Writing today, Baldrson argues this could become a much more sophisticated Turing Test. Formally it is called Algorithmic Information Theory or AIT. AIT is, according to Hutter's "AIXI" theory, essential to Universal Intelligence.

Hutter's judging criterion is superior to Turing tests in 3 ways:

1) It is objective
2) It rewards incremental improvements
3) It is founded on a mathematical theory of natural science.

Detailed rules for the contest and answers to frequently asked questions are available.

This discussion has been archived. No new comments can be posted.

'Hutter Prize' for Lossless Compression of Human Knowledge Increased to 500,000€

Comments Filter:
  • Scam artists (Score:4, Insightful)

    by 110010001000 ( 697113 ) on Saturday February 22, 2020 @03:36PM (#59754928) Homepage Journal

    Why is the "AI community" completely full of scam artists?

    • Because any scientist who actually tries to solve the Hard AI problem ends up getting too drunk depressed to speak out against nonsense?
    • Because we're at least a hundred years from Human-level AI with modern tech, and that's assuming it's even possible using transistors (the brain is way more complex than that, changing size, shape, connection count over time, and having aggregate effects like neurotransmitters floating semi-freely in the fluid around it - meanwhile we have no computer chips, traditional or quantum, that even have that sort of reconfiguration on their far future horizon [and no, FPGAs aren't even close.]) What we have are s
      • by gweihir ( 88907 )

        Well, actually there is no scientifically sound reason to believe building a brain-equivalent would result in something intelligent either. That is unless you are a physicalist, but physicalism is religion and has no scientific basis.

        • That is unless you are a physicalist, but physicalism is religion and has no scientific basis.

          What you call "physicalism" is what everyone else calls "science".
          Your superstitious nonsense has much more in common with religion.

    • by gweihir ( 88907 )

      I don't think it is. I think it is like 95% clueless hopefuls that desperately want the idea to work and 5% scam artists profiteering from that. I am unsure about the underlying motivations, but I suspect the 95% want some artificial slaves that they can order around and look down on.

    • by hey! ( 33014 )

      Because language. We use the word "intelligence" to allude to a whole bunch of different things related to ways human process information. Then we act as if "intelligence" a uniform category of things that we can measure or simulate *as a whole*.

      This naturally leads to overly broad expectations when you talk about "artificial" intelligence. Then when you find out how some specific form of AI works, you inevitably feel shortchanged.

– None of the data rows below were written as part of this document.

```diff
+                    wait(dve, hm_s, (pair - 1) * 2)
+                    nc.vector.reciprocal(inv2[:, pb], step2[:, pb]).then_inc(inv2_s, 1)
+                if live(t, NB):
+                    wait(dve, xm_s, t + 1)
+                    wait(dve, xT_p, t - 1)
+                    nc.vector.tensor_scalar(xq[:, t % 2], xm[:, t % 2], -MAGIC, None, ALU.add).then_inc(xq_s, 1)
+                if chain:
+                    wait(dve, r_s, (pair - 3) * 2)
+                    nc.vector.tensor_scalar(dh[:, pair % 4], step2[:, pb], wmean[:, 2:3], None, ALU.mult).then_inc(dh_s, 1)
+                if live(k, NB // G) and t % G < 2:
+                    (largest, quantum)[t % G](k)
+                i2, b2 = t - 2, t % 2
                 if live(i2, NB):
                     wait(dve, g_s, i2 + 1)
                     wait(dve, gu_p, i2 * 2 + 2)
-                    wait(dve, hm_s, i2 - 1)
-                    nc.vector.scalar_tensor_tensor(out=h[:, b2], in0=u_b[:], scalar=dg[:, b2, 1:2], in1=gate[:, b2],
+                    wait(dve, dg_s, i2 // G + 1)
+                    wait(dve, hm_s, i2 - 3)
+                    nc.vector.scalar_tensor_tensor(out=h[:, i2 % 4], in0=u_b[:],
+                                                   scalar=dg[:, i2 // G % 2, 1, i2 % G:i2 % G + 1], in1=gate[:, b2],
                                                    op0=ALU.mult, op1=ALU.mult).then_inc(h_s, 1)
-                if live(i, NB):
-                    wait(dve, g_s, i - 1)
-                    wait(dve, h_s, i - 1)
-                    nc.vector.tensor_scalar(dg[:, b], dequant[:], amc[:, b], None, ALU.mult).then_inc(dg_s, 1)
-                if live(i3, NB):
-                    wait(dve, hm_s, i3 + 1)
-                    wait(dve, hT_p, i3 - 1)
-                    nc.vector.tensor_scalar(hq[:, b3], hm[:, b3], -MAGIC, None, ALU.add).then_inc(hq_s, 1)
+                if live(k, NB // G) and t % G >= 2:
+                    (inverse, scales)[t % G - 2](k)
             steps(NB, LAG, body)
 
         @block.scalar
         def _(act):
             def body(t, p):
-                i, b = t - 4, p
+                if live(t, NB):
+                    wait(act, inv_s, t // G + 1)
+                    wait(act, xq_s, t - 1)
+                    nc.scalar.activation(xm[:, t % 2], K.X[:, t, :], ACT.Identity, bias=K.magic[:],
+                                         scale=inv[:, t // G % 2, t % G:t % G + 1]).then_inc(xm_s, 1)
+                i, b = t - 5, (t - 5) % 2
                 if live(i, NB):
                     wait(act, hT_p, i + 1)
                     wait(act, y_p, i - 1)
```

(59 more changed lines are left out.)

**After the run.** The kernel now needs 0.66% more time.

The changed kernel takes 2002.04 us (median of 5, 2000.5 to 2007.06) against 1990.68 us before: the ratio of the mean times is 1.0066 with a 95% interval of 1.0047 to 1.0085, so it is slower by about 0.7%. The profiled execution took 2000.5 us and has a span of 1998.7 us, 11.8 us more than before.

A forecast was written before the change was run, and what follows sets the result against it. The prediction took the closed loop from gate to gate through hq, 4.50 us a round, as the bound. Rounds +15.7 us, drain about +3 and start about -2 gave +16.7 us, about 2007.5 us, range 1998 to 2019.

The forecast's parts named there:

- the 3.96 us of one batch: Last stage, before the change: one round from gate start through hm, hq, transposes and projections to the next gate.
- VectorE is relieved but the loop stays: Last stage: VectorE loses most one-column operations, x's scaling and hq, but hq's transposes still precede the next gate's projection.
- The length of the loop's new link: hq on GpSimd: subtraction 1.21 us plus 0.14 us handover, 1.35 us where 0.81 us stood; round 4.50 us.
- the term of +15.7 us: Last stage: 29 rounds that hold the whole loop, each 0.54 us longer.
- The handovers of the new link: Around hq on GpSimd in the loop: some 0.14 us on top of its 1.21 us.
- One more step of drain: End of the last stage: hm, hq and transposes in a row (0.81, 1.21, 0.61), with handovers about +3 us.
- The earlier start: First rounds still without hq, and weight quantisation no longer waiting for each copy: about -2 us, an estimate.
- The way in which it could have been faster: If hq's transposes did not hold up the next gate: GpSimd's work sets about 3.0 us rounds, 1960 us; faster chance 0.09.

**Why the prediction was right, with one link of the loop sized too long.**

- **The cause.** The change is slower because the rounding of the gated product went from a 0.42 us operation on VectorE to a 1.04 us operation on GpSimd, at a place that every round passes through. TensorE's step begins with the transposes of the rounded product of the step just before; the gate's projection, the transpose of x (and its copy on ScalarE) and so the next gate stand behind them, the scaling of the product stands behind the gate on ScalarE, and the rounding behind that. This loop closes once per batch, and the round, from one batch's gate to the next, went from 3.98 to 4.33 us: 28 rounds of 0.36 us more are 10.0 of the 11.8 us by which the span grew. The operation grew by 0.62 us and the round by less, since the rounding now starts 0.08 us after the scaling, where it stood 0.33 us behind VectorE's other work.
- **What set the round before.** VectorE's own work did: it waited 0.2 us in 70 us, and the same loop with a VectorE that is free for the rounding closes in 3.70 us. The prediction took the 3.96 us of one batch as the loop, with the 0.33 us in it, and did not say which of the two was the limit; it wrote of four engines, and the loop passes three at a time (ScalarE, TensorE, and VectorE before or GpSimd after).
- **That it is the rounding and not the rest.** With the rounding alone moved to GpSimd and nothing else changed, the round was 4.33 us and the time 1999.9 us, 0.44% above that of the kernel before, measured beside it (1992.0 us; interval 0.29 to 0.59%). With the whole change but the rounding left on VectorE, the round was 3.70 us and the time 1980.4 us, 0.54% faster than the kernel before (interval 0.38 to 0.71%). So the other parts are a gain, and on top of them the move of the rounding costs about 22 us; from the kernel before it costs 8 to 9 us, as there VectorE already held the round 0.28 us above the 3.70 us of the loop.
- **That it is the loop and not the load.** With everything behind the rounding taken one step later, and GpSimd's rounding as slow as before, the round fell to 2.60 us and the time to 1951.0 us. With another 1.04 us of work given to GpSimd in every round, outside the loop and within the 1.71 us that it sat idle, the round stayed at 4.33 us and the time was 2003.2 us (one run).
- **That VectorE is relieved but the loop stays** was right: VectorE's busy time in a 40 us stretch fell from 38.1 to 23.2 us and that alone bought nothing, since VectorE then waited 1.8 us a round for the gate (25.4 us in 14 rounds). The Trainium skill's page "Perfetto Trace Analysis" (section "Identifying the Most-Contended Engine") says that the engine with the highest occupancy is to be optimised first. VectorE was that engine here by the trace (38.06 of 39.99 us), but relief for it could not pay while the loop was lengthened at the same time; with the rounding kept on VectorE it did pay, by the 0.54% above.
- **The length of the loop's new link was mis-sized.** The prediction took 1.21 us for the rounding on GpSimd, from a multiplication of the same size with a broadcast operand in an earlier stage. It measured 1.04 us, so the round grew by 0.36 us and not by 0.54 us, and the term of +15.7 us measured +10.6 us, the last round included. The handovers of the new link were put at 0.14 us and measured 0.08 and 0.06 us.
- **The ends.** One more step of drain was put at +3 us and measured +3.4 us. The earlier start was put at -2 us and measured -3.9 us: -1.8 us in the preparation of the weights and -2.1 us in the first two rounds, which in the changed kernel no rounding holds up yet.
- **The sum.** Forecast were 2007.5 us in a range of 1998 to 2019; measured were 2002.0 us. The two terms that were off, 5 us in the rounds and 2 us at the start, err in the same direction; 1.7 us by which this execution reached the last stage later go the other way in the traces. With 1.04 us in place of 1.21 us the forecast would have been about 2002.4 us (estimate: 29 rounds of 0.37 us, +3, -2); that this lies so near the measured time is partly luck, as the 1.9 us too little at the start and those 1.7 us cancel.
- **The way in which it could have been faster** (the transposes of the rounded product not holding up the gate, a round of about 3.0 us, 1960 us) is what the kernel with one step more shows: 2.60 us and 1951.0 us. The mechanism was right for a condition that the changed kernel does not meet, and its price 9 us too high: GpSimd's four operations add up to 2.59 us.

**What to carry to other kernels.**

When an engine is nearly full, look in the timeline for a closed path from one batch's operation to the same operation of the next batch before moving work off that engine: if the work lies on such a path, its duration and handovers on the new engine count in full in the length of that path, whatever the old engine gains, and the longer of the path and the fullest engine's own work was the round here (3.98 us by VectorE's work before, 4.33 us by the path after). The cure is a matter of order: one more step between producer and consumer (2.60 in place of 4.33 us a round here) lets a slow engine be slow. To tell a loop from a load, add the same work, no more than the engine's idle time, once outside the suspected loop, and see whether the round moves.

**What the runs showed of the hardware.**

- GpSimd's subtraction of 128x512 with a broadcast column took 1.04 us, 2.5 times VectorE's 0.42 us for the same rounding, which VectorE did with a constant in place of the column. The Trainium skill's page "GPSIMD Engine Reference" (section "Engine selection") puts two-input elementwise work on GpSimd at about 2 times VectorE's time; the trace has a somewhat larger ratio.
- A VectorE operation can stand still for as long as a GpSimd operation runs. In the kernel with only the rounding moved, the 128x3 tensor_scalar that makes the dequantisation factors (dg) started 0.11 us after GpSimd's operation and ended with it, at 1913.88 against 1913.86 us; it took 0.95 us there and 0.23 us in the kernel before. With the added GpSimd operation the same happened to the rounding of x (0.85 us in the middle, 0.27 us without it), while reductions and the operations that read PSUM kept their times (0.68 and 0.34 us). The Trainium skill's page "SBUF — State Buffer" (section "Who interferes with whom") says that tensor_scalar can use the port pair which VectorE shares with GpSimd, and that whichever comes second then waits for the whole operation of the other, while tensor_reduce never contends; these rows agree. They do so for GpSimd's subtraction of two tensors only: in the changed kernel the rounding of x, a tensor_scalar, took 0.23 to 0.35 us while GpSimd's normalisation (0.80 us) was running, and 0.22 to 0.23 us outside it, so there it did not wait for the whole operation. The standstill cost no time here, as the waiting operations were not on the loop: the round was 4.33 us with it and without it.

      Take regression trees, one of the most practically successful approaches t

    • Because there are lots of bucks available at least until the next "AI Winter".
  • by retchdog ( 1319261 ) on Saturday February 22, 2020 @03:55PM (#59754956) Journal
    Why the fuck would you revamp a prize in NLP AI while retaining a restriction that rules out the past few very fruitful years of GPU/TPU-based neural net models? "Restrictions: Must run in 100 hours using a single CPU core and <10GB RAM and <100GB HDD on our test machine." [hutter1.net] I understand that practical run-time is a concern, but a restriction of 100 hours on a single CPU core is ridiculous. GPUs aren't even that expensive; a 2080Ti is cheaper (adjusted for inflation) than a C=64 was on release in 1982, and there are plenty of affordable options to rent time on the hardware.
    • Presumably to prevent the "solution" that happened in chess......where scientists were focused on getting computers to think like humans, and then suddenly as a publicity stunt a corporation built a huge tree searching computer and pretended they had taught the computer to think.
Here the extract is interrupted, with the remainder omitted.